Let me explain. In options, convexity means the relationship between risk and reward is curved, not straight. When you're long convexity (buying options), your losses are limited but your gains can be huge. The payoff curves in your favor.
When you're short convexity (selling options, ratio spreads, short vol), it's the opposite: your gains are limited but your losses can be enormous. The payoff curves against you.
The Convexity Question
Option sellers profit in normal conditions but get destroyed in stress. Option buyers lose in normal conditions but hit home runs in stress. The question is: which side of the curve do you want to be on?
The siren song of option selling is that it works most of the time. 90%+ of the time, you collect premium and win. But that 10% — or 5%, or 1% — can wipe out all your gains and more.
This is why every option seller eventually blows up. Not if. When.
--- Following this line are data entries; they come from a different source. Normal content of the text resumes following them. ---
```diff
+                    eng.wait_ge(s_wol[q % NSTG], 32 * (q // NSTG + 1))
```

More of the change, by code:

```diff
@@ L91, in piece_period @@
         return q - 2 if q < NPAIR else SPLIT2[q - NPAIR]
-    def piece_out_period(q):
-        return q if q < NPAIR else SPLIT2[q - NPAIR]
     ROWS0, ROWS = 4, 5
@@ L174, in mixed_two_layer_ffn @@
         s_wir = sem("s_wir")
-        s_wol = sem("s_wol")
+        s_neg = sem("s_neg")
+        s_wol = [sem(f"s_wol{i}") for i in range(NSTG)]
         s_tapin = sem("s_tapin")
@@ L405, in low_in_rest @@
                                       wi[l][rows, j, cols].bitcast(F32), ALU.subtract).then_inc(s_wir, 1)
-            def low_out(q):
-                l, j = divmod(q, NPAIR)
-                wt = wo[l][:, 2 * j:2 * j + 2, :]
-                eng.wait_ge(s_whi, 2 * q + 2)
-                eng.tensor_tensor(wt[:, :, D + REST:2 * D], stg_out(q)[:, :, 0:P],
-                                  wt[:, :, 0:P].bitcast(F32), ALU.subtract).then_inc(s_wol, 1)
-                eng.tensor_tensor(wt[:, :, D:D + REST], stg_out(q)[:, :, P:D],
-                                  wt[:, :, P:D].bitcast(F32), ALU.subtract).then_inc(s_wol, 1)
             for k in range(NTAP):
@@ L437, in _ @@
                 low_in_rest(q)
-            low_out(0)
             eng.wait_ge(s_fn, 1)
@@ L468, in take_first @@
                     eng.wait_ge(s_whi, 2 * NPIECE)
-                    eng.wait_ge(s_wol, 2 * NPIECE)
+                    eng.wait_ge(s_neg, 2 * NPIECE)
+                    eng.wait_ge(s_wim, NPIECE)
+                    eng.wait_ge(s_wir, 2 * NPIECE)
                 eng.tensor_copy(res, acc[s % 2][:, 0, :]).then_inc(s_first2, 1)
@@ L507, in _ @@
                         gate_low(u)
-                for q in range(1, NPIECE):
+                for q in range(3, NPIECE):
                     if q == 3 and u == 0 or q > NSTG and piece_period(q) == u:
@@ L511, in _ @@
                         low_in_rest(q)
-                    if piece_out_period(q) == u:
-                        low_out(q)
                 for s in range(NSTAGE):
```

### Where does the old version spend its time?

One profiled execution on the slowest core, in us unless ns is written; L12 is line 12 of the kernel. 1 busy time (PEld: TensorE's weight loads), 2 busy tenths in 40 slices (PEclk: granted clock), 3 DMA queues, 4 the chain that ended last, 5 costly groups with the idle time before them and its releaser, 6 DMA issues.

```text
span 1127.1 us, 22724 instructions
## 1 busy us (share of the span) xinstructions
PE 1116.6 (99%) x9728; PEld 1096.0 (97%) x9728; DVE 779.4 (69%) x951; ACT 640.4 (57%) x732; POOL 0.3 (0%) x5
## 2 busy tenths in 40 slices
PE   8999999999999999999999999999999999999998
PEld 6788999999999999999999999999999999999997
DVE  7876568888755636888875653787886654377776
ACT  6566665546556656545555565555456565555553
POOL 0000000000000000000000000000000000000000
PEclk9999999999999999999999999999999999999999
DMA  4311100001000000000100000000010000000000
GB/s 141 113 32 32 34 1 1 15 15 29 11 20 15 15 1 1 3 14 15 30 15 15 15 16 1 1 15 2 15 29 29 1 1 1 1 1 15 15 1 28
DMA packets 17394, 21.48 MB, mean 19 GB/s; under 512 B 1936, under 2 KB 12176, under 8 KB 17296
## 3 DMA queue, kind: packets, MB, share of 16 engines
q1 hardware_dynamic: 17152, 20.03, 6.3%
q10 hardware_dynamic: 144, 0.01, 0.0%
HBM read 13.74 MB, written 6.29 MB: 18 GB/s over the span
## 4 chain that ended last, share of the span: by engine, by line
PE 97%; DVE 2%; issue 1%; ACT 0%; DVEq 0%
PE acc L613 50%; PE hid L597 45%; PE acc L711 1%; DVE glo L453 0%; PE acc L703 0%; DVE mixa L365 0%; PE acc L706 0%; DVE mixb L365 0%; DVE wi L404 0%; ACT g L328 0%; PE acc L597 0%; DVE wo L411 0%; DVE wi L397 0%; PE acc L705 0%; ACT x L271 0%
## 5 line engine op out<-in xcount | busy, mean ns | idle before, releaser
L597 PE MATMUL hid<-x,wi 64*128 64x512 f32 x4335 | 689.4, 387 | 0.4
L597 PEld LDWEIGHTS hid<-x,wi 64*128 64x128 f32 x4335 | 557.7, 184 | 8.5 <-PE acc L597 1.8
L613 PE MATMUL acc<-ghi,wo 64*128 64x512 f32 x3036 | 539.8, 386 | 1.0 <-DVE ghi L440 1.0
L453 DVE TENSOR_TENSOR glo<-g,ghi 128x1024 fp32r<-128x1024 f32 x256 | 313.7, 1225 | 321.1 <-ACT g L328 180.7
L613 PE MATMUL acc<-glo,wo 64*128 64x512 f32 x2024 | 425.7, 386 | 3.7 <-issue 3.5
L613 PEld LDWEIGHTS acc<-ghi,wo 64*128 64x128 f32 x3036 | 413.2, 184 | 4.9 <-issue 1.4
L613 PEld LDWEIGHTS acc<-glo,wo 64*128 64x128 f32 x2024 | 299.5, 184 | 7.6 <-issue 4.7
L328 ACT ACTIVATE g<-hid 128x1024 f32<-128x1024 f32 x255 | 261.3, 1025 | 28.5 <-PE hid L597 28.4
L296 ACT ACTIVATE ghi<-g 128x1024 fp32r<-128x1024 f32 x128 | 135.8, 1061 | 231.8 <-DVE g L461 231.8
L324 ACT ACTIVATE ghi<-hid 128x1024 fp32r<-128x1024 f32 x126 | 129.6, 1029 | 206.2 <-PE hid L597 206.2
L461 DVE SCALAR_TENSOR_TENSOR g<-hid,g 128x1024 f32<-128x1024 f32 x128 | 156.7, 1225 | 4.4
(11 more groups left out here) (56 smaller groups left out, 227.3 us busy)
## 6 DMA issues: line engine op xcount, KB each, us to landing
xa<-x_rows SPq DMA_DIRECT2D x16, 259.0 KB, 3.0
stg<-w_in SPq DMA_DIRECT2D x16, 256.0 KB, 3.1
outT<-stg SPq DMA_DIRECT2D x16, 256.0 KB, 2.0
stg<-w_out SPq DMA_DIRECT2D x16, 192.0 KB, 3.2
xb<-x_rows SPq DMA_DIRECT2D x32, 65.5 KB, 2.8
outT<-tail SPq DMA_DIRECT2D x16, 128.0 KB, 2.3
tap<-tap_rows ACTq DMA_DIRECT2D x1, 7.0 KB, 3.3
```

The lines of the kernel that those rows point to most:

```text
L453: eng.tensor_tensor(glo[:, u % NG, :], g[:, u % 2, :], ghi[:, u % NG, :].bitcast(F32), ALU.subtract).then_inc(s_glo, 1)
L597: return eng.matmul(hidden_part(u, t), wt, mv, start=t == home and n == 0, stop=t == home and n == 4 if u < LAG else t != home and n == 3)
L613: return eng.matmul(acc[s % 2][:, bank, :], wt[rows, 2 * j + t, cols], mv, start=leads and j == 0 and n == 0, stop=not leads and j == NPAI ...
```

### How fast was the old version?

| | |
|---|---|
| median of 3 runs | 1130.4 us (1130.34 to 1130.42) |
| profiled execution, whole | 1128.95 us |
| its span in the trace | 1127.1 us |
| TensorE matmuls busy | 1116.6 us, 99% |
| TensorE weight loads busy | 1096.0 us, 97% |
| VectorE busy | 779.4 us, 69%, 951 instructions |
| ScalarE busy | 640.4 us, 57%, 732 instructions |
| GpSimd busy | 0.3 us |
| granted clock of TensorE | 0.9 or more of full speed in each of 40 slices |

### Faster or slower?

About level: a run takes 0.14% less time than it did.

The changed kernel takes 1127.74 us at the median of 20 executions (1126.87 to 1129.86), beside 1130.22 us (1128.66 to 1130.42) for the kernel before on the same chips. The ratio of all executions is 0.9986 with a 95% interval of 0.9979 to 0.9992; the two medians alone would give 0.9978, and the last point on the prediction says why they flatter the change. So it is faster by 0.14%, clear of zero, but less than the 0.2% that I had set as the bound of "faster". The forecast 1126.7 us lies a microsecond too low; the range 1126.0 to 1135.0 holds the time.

If You Must Sell: The Survival Guide
I'm not going to tell you never to sell options. That's unrealistic. Premium selling can be part of a strategy. But if you're going to play this game, here's how to not blow up:
NEVER Go Naked
Always define your risk. Sell spreads, not naked options. A $100 max loss is better than an infinite max loss. Always.
Size for the Blowup
Ask yourself: "What if I lose the maximum possible on this trade?" If the answer is "I'm ruined," the position is too big.
Avoid Earnings
Never sell strangles over binary events. The IV is high for a reason. Someone knows something you don't.
Watch the VIX
When VIX is at 12, you're getting paid peanuts for huge risk. Wait for elevated IV to sell premium.
Have an Exit Plan
Define your stop loss BEFORE entering. When the position goes against you 2x the premium collected, get out.
Buy Some Tails
Use 5-10% of your premium collected to buy far OTM options as disaster insurance. It eats returns but saves careers.
"The goal of trading is not to make money. The goal is to not blow up. If you can survive long enough, the money takes care of itself."
— Chris Cole, Artemis Capital
The Museum of Destruction
Every structure in this article has one thing in common: it works until it doesn't.
The naked puts work until the crash. The ratio spreads work until the gap. The short vol trade works until Volmageddon. The earnings strangles work until the 30% overnight move.
And the worst part? Success breeds overconfidence. The longer the strategy works, the bigger the position sizes get. The more "free money" you collect, the more certain you become that you've found an edge.
You haven't found an edge. You've found a time bomb with a random fuse.
The traders who survive are the ones who respect the math. The ones who know that selling options is selling lottery tickets — you'll profit most of the time, but when someone wins the lottery, you pay the jackpot.
This museum exists so you don't become an exhibit.
The Final Lesson
The most dangerous option structure is whichever one you've convinced yourself is "safe." There is no free money in markets. If it looks like free money, you're the product.